Bugün resmi gazete yayınlanan yönetmelik değişikliğine göre güvenlilik ve kalite ile ilgili kapsamlı verilerin henüz sağlanamadığı aşılar için Türkiye İlaç ve Tıbbî Cihaz Kurumu (TİTCK) tarafından acil kullanım onayı (AKO) verilebilecek.

Yedi sağlık meslek örgütü ve TTB’nin ortak açıklamasında yönetmelik değişikliği hatırlatılarak şu ifadelere yer verildi: 

"KAPSAMLI VERİLER AÇIKLANMALI"

* Bugün Resmi Gazete’de yayımlanarak yürürlüğe giren ‘Beşeri Tıbbi Ürünler Ruhsatlandırma Yönetmeliğinde Değişiklik Yapılmasına Dair Yönetmelik‘te ‘Ruhsatlandırmaya esas etkililik, güvenlilik ve kalite ile ilgili kapsamlı verilerin henüz sağlanamadığı aşılar için bu veriler sağlanıncaya kadar Kurum tarafından AKO verilebilir’ ifadesi yer almıştır.

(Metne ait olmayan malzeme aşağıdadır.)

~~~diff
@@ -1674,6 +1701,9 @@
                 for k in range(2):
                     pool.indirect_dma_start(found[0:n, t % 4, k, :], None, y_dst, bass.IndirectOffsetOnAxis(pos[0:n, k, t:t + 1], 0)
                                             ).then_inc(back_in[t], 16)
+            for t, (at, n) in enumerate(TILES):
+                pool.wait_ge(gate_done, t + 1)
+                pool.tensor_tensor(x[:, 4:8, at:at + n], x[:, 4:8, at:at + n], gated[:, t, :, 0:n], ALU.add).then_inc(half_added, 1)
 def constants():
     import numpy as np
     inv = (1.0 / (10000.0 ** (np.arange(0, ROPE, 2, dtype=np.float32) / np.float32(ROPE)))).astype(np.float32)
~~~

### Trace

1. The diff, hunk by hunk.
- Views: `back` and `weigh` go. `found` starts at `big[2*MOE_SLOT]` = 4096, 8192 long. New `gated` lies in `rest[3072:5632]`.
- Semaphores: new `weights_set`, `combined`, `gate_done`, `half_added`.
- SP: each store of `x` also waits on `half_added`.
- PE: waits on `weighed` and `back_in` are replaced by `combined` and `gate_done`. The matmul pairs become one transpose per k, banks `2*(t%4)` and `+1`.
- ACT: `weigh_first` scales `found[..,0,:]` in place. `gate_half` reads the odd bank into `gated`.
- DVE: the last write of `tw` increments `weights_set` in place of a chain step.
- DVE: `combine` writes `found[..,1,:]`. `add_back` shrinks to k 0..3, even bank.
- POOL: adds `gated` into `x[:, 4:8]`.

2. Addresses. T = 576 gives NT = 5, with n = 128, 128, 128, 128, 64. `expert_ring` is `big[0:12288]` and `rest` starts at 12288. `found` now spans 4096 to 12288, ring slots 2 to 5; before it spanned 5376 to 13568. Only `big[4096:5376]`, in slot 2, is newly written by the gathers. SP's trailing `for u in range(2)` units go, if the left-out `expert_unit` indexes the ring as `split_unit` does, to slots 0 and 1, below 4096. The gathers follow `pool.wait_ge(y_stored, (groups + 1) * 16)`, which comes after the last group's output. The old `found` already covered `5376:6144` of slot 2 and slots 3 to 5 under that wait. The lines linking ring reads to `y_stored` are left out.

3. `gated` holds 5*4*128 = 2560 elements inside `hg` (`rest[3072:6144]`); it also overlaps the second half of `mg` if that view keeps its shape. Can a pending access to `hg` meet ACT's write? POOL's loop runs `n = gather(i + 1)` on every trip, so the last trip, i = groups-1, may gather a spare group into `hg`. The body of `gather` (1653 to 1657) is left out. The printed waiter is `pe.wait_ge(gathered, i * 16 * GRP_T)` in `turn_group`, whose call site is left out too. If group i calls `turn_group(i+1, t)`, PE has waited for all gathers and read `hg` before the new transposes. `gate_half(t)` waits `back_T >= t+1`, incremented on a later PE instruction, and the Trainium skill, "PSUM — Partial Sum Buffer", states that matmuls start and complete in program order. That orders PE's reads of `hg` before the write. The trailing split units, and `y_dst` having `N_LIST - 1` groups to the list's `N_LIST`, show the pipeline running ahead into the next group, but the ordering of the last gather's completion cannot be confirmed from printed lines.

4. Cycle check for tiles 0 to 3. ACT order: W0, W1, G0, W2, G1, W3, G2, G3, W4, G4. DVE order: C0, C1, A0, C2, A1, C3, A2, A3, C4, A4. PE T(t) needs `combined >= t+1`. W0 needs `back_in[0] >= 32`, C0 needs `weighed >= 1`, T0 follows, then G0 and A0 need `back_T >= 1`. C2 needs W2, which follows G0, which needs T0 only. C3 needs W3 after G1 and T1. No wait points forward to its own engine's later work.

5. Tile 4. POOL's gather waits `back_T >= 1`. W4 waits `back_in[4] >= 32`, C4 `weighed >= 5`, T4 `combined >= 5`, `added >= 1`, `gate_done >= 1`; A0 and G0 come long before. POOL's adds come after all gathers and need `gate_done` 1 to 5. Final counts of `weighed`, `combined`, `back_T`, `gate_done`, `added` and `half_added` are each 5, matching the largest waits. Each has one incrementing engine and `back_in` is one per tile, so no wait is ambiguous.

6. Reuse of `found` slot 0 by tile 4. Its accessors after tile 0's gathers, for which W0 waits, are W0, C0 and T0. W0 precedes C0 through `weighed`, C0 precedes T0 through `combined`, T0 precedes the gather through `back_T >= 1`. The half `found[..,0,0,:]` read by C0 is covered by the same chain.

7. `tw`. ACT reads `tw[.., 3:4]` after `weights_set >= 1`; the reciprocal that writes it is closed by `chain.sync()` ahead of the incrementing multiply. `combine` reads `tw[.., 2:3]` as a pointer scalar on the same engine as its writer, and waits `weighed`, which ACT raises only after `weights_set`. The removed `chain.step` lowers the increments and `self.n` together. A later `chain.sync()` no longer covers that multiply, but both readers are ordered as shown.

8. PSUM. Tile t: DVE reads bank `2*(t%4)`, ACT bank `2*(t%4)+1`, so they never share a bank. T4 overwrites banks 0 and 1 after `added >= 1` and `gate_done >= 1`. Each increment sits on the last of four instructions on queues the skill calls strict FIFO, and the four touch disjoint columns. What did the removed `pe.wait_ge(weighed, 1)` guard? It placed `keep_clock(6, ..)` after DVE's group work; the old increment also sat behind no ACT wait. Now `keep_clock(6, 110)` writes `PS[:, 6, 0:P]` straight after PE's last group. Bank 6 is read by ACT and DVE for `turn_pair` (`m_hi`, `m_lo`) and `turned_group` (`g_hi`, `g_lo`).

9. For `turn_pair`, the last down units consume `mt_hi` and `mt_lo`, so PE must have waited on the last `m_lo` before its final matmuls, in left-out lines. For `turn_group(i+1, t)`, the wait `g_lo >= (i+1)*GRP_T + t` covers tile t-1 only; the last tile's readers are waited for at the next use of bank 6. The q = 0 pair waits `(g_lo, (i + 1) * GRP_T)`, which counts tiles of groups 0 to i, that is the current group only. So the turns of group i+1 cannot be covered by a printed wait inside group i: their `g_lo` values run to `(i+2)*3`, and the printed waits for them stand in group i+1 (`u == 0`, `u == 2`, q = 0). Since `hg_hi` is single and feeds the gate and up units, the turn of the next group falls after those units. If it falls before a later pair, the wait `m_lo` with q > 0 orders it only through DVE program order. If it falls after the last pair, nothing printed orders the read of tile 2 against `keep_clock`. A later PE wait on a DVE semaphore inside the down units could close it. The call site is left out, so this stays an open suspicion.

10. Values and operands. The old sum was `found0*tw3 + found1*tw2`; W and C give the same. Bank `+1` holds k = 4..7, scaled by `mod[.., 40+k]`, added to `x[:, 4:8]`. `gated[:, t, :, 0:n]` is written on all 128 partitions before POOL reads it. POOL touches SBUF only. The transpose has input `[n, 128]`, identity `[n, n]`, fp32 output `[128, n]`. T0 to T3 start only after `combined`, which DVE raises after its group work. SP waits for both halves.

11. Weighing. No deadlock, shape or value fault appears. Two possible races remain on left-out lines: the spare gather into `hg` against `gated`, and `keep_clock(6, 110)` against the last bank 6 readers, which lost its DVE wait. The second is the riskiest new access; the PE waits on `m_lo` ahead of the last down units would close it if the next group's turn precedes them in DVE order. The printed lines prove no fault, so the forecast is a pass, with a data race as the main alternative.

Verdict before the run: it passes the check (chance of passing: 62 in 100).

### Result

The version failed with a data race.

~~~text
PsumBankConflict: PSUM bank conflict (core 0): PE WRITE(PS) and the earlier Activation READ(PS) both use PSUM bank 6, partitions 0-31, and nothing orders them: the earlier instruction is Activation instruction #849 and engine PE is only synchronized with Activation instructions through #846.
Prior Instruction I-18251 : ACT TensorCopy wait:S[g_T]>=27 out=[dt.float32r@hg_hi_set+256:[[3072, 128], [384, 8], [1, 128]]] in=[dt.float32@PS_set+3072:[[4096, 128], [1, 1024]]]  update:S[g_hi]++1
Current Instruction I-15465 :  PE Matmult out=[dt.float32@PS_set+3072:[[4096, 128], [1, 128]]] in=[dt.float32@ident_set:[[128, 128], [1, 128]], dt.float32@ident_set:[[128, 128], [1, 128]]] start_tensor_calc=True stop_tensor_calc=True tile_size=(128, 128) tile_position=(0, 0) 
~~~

Burada ilgili kapsamlı verilerin neler olduğu açık ifade edilmeli, ucu açık bir açıklama ile kapsamlı olmayan veriler Faz 3’e başlamış ama hiç veri üretmemiş klinik faz çalışmalarına genişletilerek kullanılmamalıdır. TİTCK’nin hangi verileri yeterli bularak AKO uygulayacağı belirsizdir. Bu da toplumda aşı olma konusunda bir endişe yaratacaktır.

Aşı temini, aşı testlerinin yapılıp onaylanarak kullanıma girmesine kadar olan süreçte, Sağlık Bakanlığı’nın kamuoyunu şeffaf şekilde bilgilendirmesi gerektiği vurgulanan açıklamada, Türkiye’ye getirilen aşıların hangi ülkeden, kaç milyon adet alınacağı ve uygulamada sağlık örgütlenmesinin nasıl oluşturulacağına dair belirsizlik hâlâ sürdüğü belirtildi.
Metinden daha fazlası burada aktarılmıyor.